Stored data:
━━━━━━━━━━━━━━━━

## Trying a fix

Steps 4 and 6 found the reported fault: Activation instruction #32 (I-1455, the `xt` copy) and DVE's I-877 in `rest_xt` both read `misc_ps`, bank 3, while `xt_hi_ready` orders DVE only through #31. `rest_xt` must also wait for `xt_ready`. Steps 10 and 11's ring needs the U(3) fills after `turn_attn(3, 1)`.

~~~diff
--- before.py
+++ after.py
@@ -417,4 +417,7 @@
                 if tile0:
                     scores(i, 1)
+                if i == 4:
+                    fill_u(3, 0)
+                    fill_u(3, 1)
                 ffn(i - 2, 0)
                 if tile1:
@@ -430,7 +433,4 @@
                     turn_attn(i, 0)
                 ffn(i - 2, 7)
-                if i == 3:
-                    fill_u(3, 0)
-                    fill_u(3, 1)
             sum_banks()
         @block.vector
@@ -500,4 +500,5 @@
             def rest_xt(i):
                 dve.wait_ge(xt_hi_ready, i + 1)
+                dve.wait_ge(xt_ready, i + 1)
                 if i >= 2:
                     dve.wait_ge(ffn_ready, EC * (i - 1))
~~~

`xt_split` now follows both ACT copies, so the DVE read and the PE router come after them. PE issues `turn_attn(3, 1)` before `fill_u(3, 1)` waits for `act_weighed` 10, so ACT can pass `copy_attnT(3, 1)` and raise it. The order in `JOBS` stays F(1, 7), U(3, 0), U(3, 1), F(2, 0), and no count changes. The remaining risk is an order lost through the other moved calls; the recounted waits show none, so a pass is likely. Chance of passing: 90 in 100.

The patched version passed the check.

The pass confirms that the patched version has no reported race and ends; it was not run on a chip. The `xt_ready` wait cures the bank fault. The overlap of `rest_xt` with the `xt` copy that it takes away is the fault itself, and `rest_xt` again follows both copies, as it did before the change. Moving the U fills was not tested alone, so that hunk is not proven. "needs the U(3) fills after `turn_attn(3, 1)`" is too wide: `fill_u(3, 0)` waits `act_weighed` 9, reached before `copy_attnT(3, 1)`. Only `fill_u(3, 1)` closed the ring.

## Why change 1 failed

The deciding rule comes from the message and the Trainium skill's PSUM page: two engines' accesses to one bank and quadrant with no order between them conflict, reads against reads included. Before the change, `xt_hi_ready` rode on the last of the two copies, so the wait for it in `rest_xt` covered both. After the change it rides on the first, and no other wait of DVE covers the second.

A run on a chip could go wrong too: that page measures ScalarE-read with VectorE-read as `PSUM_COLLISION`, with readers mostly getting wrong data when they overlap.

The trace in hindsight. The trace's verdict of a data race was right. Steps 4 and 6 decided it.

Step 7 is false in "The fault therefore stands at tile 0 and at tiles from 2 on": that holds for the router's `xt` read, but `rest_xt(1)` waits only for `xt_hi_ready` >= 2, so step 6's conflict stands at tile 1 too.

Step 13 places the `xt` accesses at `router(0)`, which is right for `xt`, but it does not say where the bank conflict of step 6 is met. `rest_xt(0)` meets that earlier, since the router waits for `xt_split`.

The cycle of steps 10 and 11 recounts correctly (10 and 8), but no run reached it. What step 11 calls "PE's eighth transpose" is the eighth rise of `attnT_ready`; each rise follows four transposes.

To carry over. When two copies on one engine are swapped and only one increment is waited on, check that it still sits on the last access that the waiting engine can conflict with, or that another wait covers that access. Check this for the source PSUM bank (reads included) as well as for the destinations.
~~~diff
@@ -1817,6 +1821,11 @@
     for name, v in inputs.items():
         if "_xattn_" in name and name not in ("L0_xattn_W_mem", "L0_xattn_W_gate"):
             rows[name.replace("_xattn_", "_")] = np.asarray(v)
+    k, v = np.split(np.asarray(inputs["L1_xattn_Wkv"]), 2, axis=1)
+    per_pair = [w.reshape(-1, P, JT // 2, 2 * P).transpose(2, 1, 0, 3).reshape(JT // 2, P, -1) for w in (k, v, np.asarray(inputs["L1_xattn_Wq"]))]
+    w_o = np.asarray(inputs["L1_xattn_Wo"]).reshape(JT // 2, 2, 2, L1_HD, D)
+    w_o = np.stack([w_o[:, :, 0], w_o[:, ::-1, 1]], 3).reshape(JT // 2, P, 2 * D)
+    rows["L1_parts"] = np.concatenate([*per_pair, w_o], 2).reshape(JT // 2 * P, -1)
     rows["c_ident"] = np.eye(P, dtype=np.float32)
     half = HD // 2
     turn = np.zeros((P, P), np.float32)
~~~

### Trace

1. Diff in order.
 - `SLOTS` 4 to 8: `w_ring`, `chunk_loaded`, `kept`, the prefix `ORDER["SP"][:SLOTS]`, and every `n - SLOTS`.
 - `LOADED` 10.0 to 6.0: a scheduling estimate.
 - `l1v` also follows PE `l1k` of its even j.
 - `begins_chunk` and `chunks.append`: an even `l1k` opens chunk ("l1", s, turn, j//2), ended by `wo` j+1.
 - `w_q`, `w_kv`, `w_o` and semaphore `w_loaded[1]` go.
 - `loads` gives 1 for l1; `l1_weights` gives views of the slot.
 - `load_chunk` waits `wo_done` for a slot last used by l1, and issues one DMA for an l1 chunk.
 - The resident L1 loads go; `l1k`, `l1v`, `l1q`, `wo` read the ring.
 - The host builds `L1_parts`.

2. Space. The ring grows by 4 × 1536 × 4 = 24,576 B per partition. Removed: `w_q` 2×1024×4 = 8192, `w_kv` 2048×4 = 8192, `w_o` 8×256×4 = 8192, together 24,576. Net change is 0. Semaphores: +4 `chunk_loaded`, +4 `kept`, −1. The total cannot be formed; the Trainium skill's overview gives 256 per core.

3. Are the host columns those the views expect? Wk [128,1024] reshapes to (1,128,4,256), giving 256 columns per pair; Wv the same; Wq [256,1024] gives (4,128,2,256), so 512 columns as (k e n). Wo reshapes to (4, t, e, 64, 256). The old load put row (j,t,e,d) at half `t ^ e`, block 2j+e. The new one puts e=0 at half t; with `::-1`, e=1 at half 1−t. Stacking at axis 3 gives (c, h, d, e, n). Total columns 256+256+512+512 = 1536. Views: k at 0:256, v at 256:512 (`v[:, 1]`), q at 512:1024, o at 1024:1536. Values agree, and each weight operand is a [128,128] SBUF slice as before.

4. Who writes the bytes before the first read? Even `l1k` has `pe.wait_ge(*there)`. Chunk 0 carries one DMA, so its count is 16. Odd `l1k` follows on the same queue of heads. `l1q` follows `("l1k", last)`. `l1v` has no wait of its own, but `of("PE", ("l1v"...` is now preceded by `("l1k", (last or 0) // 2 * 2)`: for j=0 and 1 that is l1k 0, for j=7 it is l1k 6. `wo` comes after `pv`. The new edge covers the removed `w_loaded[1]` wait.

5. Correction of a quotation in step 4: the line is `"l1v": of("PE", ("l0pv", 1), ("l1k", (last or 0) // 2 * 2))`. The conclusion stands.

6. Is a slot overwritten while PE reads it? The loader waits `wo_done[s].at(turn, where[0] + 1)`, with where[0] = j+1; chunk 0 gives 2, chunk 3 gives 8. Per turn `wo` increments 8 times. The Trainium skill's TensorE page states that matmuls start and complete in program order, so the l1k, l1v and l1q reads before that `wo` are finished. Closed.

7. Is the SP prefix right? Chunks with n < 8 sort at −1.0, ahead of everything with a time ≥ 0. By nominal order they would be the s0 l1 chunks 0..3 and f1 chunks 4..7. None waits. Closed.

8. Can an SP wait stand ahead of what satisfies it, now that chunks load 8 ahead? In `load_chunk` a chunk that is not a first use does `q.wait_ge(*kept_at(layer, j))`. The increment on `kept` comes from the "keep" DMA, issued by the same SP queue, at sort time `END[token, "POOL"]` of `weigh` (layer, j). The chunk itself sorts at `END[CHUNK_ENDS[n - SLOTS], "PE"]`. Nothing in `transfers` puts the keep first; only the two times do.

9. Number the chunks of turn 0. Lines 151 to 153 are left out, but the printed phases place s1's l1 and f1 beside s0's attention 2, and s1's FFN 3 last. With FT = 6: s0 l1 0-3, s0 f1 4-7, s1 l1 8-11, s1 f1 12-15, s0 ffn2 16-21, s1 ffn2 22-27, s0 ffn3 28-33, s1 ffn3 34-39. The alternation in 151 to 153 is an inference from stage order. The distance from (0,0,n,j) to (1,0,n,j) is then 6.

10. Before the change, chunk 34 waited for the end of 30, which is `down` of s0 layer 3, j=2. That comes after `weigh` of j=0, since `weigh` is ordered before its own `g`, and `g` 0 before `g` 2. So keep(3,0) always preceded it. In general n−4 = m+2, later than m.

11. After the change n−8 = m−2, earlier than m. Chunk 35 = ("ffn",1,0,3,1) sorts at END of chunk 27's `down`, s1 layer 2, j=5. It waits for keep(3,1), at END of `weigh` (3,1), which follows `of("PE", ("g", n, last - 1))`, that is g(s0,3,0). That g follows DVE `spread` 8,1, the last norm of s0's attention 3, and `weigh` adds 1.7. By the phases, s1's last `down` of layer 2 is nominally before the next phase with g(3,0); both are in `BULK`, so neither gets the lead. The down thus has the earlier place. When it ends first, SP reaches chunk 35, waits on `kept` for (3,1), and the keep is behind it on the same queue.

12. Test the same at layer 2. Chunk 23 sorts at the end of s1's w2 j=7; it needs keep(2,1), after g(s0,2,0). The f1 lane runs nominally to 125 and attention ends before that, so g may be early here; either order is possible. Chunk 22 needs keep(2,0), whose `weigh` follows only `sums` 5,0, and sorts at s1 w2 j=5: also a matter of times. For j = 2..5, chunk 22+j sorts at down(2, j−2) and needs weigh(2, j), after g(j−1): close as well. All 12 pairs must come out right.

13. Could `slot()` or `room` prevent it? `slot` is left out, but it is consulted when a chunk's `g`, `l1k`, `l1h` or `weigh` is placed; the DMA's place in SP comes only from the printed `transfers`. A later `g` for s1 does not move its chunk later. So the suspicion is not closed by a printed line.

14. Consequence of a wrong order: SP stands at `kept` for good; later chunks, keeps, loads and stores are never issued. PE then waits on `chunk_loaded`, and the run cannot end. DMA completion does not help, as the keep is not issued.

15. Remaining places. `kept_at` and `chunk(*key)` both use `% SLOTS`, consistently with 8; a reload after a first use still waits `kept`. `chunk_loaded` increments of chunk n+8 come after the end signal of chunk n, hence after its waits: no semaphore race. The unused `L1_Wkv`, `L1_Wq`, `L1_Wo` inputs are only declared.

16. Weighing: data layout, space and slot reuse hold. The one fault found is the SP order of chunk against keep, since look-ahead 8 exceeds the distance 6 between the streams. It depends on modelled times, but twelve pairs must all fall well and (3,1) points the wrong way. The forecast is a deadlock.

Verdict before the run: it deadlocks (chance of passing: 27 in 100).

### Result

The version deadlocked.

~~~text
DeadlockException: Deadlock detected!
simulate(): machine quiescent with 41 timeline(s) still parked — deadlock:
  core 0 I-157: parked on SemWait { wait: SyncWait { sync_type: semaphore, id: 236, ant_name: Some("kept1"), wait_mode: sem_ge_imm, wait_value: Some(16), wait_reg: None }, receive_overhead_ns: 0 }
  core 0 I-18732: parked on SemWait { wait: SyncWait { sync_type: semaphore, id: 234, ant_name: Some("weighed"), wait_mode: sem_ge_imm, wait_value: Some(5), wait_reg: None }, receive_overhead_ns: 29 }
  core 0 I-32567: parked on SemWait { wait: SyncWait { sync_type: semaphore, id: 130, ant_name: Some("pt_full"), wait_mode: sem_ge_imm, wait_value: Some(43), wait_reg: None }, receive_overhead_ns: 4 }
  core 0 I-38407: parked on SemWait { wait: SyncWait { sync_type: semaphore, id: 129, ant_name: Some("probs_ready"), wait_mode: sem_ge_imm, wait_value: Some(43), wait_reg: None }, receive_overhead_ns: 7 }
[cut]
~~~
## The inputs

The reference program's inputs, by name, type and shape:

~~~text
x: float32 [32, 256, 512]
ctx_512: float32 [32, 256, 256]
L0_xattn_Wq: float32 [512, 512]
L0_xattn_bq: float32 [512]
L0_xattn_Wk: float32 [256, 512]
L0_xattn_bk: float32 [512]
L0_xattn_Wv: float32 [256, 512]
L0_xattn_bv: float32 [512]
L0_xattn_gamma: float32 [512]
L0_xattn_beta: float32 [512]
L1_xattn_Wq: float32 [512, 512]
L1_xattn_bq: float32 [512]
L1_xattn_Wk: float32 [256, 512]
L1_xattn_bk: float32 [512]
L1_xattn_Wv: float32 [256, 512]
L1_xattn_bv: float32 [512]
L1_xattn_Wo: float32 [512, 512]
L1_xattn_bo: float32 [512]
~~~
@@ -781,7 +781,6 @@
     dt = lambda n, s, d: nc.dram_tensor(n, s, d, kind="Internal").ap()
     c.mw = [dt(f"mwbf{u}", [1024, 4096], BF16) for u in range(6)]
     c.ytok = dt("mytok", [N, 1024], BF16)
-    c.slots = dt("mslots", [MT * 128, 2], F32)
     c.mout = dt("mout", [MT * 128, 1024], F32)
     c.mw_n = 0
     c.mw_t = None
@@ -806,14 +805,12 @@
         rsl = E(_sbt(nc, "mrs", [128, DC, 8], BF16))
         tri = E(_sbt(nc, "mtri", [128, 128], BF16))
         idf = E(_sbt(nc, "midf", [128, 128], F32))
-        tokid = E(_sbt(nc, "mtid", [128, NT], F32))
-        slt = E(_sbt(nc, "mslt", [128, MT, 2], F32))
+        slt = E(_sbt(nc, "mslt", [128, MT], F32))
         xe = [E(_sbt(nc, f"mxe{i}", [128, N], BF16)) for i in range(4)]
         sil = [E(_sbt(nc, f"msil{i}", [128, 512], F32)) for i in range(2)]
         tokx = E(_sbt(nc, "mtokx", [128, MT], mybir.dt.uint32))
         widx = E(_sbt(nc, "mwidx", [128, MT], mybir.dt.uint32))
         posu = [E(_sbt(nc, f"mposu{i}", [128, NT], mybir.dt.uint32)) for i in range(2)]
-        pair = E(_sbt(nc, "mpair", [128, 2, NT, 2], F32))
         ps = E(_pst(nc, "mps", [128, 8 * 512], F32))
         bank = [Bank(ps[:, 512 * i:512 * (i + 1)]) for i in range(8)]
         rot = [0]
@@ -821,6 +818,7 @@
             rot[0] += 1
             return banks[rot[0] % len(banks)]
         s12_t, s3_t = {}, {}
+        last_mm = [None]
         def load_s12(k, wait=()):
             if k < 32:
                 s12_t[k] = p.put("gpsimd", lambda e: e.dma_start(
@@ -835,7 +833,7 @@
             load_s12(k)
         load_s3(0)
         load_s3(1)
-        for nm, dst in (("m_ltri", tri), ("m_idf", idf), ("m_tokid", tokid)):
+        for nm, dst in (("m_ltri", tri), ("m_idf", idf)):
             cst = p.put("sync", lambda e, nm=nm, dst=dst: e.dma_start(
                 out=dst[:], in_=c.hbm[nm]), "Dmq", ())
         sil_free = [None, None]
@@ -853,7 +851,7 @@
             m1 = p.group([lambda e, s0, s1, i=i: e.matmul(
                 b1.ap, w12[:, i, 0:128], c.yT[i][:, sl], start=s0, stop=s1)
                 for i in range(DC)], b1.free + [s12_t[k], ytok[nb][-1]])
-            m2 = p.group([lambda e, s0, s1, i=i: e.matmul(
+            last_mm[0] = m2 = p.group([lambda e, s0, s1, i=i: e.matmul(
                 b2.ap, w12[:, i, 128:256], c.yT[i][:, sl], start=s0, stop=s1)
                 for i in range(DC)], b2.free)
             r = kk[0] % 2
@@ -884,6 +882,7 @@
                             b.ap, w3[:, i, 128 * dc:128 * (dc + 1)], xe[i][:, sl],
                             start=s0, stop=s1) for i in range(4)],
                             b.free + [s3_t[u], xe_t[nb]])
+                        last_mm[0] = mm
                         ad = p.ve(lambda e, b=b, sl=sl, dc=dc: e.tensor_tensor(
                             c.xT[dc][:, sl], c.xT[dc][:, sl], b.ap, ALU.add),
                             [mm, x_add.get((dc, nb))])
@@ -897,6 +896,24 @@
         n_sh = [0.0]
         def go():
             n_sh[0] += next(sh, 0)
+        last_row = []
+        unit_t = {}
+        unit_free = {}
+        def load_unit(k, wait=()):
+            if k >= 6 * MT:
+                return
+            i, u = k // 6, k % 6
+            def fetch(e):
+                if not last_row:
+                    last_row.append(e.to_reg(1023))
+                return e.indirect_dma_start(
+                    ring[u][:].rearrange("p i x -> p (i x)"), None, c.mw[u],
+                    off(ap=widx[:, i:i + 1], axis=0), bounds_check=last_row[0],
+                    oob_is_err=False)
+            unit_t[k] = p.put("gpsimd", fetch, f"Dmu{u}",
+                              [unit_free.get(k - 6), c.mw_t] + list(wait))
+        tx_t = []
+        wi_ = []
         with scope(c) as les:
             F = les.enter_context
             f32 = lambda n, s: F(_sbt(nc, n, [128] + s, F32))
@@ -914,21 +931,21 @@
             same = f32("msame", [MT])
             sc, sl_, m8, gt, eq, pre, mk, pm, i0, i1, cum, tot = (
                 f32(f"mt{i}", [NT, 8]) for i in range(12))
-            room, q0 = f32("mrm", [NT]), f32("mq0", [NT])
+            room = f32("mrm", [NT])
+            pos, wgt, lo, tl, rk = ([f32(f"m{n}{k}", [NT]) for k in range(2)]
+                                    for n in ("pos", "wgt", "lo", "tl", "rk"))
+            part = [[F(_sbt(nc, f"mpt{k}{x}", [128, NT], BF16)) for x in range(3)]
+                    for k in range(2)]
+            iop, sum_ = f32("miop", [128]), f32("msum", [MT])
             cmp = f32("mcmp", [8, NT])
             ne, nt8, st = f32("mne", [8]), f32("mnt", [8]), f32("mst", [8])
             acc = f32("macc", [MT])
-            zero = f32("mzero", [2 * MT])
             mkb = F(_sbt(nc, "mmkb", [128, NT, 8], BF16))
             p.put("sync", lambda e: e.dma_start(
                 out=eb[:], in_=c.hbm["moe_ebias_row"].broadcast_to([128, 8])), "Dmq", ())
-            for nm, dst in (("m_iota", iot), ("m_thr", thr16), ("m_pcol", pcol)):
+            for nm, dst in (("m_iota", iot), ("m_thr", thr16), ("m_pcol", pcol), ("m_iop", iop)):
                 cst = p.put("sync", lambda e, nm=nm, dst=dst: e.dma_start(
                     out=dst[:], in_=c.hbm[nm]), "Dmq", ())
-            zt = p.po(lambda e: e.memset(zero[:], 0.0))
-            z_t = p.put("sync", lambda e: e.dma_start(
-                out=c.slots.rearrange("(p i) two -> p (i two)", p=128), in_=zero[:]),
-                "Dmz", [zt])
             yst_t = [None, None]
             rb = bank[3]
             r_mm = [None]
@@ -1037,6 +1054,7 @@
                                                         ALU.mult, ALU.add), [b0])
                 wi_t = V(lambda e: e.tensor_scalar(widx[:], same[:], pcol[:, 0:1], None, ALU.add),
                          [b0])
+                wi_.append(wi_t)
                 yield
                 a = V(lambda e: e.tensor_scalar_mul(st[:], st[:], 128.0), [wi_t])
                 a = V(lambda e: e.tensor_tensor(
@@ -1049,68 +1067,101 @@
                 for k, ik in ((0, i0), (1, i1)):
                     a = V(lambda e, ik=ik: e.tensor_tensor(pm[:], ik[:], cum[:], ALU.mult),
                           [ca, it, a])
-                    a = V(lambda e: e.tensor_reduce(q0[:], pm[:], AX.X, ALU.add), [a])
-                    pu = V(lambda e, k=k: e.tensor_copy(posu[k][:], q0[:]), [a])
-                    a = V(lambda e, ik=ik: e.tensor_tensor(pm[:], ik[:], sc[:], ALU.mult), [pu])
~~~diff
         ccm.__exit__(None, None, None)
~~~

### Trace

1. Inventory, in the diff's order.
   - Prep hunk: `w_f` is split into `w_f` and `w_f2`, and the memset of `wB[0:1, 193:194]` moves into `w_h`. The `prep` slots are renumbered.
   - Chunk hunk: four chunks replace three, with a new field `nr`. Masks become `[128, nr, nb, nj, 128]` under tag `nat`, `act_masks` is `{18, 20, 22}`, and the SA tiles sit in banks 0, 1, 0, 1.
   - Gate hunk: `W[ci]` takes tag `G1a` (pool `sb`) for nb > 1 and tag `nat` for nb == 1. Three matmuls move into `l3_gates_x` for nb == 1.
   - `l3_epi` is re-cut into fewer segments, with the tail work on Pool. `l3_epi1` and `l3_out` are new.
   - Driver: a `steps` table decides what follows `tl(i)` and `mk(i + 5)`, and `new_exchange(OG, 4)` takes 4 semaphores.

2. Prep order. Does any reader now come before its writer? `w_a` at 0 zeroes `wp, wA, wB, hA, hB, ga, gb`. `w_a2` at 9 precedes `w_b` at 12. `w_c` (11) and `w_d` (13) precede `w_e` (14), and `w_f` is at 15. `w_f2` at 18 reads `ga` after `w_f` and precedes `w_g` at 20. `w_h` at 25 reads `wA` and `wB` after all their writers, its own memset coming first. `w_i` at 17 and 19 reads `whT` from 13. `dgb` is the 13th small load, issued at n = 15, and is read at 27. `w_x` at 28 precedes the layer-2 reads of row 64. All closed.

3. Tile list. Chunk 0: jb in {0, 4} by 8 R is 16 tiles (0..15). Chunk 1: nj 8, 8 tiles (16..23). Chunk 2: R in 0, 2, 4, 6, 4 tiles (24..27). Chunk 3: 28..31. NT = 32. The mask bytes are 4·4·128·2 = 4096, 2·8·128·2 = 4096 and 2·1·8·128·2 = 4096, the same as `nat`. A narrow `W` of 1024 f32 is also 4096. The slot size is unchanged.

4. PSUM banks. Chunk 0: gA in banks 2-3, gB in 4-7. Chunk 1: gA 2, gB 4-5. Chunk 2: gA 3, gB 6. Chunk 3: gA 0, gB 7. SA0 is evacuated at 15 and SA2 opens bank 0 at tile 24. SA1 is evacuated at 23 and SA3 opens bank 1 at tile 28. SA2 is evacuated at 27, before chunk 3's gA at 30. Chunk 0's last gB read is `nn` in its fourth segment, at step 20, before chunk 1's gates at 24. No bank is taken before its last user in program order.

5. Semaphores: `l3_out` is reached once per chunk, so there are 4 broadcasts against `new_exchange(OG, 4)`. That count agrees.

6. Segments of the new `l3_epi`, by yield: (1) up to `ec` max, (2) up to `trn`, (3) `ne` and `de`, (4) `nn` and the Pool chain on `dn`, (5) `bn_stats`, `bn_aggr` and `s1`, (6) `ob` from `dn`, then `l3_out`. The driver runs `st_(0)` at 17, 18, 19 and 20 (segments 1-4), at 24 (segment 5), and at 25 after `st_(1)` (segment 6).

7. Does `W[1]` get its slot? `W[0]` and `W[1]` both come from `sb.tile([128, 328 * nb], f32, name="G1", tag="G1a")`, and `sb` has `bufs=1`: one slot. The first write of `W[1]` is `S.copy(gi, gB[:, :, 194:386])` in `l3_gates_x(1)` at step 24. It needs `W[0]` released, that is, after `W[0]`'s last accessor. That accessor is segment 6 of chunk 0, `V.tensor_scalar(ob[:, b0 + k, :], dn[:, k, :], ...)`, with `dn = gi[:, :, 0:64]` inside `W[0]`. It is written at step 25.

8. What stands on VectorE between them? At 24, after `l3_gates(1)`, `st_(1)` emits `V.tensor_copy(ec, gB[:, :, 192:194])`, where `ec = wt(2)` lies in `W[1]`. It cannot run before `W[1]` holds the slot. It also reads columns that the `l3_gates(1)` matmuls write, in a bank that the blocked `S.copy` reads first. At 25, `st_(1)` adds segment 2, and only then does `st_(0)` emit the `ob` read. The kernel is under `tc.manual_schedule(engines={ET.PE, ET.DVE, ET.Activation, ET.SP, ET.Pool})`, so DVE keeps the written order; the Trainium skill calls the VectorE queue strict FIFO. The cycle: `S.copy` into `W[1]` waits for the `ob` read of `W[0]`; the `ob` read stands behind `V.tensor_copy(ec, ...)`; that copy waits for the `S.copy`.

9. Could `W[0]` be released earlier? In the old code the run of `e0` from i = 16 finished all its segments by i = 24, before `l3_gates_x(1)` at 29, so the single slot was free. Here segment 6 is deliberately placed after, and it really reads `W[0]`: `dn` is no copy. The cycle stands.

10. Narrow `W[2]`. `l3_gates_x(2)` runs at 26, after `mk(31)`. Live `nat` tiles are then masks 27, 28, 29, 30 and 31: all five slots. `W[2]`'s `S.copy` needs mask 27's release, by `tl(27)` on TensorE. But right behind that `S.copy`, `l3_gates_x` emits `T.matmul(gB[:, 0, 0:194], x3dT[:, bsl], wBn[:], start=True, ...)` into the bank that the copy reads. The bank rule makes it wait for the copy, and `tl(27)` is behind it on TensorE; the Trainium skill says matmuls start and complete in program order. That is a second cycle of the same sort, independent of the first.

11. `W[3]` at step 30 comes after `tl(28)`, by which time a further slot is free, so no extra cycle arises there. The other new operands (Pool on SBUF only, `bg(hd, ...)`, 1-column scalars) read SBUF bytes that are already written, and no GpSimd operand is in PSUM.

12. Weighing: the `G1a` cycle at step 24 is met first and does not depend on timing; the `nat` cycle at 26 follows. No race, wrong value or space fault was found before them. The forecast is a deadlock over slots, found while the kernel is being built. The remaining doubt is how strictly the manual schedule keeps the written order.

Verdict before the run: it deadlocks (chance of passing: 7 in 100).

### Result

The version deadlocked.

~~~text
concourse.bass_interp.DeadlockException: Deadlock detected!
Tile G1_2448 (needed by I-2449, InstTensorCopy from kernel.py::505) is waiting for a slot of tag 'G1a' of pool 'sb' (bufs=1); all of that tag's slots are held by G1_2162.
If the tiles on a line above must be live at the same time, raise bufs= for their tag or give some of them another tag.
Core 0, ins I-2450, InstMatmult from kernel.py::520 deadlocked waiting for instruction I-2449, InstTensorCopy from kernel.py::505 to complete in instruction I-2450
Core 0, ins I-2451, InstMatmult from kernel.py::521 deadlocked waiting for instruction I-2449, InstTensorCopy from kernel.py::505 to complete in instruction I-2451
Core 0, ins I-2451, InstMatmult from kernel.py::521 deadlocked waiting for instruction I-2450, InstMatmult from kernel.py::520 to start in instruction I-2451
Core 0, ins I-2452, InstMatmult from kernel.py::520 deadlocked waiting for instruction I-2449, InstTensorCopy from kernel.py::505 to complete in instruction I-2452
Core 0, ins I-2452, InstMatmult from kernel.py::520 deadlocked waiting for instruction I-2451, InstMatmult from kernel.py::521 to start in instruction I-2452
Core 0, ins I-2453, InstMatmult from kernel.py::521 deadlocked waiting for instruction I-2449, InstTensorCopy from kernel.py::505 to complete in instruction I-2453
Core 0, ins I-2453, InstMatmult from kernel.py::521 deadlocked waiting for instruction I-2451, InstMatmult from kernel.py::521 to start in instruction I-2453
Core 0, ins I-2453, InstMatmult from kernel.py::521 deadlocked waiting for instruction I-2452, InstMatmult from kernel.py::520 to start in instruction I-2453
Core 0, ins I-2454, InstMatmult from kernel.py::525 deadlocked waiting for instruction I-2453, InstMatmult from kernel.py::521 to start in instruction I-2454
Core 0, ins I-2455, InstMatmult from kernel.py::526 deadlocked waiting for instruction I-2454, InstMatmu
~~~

━━━━━━━━━━━━━━━━

From the entries above, say how many lines contain "loads". Only the number is wanted.

3